Residents want to limit gas-powered leaf blowers
There was a strong desire for change blowing into town hall during a Huntington Town Board meeting on Jan. 12.
More than a dozen residents spoke out asking the board to reconsider a limit on gas-powered leaf blowers, citing the health problems the blowers can cause. But board members are divided about taking action.
“Lots of people have asthma in Huntington and gas leaf blowers make it worse,” Donald Payne, a Centerport resident said at the meeting. “The particles they release stay in the air for hours.”
Payne also brought up the fact that the town could be losing money by continuing to invest in gas-powered leaf blowers.
“When you pay someone to rake or sweep, most of that money stays on Long Island,” he said. “If you buy gasoline, most of that money leaves Long Island.”
Peter Calcandy, a Halesite resident, said he was concerned with the noise disturbance these blowers continue to have on the community.
“The daily noise from gas-powered leaf blowers that occur nine months out of the year seven days a week and up to 12 hours a day has eroded this wonderful lifestyle,” he said at the meeting.
Bonnie Sager, a Huntington resident, said that residents are not asking for a ban, but merely a restriction during June, July and August.
“There are no leaves in the summer and all gas leaf blowers do is create more emissions and unreasonable levels of noise,” she said at the meeting.
Sager said the town should make the switch to lithium battery blowers, which do not use gasoline, have batteries that can last several years, are recyclable and are much quieter.
She is part of Citizens Appeal for Leafblower Moderation, an organization that wants Heckscher State Park to be used as a model for a green zone, which is an area maintained with zero emission lawn-care equipment. CALM’s goal is to limit the use of commercial gas leaf blowers during the summertime and educate the public about the health hazards gas blowers have.
More than 700 residents have signed a petition asking the town’s board to limit the use of these blowers during the summer months, but this is not the first time this issue has come to the board.
In May 2014, Councilwoman Susan Berland (D) drafted legislation to limit the use of leaf blowers. However, there was not enough support from the board to pass the bill.
Supervisor Frank Petrone (D) said at the meeting last Tuesday that this idea was left open-ended in 2014 because he felt the board needed more information and added that the issue needed to be tackled gradually.

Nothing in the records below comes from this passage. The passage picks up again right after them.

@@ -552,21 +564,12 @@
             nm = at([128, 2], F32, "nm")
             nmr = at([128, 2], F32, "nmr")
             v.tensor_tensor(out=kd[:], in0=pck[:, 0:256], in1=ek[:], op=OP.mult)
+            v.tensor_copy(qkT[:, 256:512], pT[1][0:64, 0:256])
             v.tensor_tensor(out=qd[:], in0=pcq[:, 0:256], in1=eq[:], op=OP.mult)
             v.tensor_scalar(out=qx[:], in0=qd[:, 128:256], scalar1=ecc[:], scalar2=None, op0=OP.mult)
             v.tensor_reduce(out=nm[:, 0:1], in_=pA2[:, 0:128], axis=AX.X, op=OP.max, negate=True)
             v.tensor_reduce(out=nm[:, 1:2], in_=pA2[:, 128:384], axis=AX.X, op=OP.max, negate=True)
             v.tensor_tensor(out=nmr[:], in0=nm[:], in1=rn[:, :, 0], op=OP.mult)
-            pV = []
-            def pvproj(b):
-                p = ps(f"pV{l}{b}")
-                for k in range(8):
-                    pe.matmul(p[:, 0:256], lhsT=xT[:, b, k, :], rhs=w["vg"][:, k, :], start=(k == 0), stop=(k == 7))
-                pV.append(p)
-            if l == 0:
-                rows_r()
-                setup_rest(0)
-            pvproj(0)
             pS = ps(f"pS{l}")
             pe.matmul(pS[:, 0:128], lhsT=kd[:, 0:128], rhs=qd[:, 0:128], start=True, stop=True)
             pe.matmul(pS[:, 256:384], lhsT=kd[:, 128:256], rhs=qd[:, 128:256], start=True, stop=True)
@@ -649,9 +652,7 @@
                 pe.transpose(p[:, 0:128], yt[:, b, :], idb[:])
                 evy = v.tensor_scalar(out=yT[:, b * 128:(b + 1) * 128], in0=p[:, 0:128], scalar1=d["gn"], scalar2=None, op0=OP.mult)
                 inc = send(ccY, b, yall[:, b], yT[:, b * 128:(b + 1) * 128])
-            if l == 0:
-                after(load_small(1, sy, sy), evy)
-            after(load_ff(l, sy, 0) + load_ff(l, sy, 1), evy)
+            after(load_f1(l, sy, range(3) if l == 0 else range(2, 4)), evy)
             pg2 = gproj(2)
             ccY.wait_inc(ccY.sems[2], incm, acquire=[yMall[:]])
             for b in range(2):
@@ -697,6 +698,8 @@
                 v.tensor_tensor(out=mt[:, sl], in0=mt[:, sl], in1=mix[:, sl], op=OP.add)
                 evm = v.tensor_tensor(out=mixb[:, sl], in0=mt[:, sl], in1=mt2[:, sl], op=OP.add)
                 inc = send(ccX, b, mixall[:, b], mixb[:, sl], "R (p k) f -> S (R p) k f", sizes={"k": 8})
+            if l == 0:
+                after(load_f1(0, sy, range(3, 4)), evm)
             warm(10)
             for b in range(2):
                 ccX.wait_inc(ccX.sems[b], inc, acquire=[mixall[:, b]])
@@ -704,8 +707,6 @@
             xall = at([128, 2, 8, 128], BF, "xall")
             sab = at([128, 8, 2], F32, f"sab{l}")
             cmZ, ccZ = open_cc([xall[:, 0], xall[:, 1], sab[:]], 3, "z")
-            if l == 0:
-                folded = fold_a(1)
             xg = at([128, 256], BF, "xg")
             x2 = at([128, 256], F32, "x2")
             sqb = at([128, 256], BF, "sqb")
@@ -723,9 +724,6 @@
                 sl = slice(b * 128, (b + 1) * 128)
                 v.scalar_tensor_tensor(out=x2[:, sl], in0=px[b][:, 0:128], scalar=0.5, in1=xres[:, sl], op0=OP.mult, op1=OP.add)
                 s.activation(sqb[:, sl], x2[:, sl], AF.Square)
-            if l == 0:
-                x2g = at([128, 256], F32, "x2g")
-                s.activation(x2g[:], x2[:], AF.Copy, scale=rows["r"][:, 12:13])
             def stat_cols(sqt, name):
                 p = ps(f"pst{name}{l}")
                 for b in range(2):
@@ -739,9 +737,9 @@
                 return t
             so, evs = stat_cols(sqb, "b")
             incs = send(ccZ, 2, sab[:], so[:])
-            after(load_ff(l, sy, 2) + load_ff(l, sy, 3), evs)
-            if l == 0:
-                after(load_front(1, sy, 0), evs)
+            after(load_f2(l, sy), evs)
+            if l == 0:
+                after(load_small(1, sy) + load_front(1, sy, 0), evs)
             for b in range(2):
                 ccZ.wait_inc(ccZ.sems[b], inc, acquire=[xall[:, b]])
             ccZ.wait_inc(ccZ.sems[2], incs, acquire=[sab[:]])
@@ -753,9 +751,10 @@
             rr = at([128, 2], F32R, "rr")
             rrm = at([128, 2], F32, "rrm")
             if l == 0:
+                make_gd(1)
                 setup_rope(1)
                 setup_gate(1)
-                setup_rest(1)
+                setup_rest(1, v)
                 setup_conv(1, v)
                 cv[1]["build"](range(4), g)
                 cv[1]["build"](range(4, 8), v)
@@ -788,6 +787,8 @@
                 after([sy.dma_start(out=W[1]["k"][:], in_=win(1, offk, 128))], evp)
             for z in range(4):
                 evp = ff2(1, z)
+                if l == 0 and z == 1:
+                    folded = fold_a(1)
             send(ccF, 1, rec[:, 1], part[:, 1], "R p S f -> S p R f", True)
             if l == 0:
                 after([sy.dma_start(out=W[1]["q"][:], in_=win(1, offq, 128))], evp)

“One of the issues at the time was the fact that it must be, one, phased in or, two, there has to be an educational promotional program that will bring people to an understanding and, number three, there has to be an explanation of the various forms of technology,” he said. “Until then, it’s a project that’s very difficult to examine and implement without doing a full-fledged program.”

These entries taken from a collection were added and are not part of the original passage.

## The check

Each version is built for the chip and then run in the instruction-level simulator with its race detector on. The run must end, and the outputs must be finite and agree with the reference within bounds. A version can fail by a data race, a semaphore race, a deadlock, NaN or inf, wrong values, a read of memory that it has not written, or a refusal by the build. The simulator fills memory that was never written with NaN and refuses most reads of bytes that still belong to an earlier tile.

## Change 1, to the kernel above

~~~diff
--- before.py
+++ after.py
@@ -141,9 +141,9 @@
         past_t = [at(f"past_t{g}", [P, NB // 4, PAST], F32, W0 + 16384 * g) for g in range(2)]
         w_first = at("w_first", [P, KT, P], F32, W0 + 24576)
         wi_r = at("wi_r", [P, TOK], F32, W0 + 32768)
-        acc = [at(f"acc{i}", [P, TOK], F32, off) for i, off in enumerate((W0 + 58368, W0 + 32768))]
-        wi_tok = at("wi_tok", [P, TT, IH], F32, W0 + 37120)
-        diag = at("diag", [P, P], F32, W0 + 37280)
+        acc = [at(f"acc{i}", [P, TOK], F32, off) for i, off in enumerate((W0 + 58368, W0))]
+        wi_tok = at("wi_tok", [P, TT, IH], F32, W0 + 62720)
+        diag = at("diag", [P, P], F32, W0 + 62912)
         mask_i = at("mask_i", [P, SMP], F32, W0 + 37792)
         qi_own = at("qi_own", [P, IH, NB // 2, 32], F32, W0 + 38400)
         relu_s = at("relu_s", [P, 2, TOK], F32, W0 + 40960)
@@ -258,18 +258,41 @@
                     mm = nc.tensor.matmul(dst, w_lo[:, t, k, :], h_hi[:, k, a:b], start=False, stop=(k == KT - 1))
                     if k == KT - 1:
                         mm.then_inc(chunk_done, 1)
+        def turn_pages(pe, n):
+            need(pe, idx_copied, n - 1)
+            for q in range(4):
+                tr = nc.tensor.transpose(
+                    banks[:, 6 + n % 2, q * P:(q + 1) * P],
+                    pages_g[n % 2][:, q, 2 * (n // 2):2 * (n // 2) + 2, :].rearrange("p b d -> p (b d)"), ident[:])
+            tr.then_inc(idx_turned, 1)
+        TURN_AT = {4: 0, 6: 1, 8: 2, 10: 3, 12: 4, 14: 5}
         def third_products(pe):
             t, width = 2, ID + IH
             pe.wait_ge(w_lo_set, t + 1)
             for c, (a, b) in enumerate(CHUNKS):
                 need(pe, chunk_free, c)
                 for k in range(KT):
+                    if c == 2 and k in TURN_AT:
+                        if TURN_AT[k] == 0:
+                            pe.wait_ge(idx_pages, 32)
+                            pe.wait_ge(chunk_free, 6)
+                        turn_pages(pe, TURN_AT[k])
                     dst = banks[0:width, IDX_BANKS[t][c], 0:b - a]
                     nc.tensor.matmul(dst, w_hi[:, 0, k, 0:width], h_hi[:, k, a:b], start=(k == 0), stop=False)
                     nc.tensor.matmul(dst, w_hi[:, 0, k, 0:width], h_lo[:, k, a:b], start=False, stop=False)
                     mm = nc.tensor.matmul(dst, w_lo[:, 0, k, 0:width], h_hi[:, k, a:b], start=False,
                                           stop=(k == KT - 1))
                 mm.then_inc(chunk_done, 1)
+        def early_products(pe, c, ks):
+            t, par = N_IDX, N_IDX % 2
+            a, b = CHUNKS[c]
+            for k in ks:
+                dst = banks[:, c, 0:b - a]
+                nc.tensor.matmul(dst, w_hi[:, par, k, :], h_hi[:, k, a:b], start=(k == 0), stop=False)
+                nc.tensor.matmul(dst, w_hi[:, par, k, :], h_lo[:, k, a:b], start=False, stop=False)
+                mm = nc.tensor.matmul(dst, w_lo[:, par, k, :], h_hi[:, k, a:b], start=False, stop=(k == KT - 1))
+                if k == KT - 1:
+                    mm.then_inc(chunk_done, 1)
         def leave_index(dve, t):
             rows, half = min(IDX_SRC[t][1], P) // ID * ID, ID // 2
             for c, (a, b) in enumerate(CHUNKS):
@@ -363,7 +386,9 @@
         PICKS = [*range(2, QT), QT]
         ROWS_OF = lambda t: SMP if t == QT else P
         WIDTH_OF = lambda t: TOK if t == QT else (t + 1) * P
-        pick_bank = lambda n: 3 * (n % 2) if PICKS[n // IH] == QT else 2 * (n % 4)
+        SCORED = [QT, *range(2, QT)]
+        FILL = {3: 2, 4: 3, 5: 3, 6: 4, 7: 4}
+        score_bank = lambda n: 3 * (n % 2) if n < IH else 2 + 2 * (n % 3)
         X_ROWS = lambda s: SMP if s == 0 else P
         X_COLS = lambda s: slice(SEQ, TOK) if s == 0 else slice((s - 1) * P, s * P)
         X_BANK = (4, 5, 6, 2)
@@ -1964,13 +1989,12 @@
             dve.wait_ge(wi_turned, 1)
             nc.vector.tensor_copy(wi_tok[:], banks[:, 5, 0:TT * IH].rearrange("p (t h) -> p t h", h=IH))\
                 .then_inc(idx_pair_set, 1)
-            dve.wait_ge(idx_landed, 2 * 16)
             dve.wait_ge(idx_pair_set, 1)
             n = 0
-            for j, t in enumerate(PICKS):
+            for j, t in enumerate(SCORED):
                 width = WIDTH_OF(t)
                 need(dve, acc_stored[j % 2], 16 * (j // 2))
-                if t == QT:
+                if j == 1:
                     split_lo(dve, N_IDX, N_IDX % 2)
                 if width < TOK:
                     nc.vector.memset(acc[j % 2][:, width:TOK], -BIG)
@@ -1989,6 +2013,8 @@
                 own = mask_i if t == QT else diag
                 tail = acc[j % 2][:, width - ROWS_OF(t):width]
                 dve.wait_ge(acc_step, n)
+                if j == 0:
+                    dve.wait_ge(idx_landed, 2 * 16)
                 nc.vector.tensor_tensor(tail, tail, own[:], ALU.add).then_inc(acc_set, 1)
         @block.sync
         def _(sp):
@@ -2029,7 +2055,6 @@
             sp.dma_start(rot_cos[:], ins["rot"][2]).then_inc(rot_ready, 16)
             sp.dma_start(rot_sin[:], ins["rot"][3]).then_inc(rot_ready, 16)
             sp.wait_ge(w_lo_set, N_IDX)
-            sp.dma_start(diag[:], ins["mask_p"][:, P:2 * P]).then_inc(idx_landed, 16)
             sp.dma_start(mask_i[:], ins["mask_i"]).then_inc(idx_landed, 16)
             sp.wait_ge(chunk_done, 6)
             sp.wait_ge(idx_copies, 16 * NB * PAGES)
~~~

He said the town had success when they used an educational program for limiting grass clippings a few years back. The program included teaching residents about mowing fewer times a week and using a specific type of blade to reduce the impact of clippings. Petrone said it was highly successful.
“This is the direction we have to go with,” Petrone said. “We said we would be willing to examine a program and that offer still sits there from my point of view.”
He also said the program would have to focus on educating landscapers and giving them proper direction.
Berland said at the meeting that she is still “absolutely in favor of this,” and that her challenge is convincing the rest of the board to agree.
In a phone interview, she said she would be open to starting with just banning the blowers on Saturdays and Sundays and then working their way up to the entire summer.
Berland said she thinks enforcing this would not be too difficult, because if any resident sees a gas-powered leaf blower in use when it shouldn’t be, they need only take down the name of the landscaping truck or residence and report it to code enforcement.
Some of her fellow councilmembers disagree.
“I think it would be very difficult to enforce,” Councilman Mark Cuthbertson (D) said in a phone interview. “It could be a significant hardship on business. We would need to see if it’s even feasible for our workforce.”
Councilman Gene Cook (I) said he thinks banning the leaf blowers for the summer months would be too much of an abrupt change, but he is open to learning more about the alternatives and seeing if there is a possible way to enforce change.
“I think we would need a slower method to get people used to the idea,” he said in a phone interview.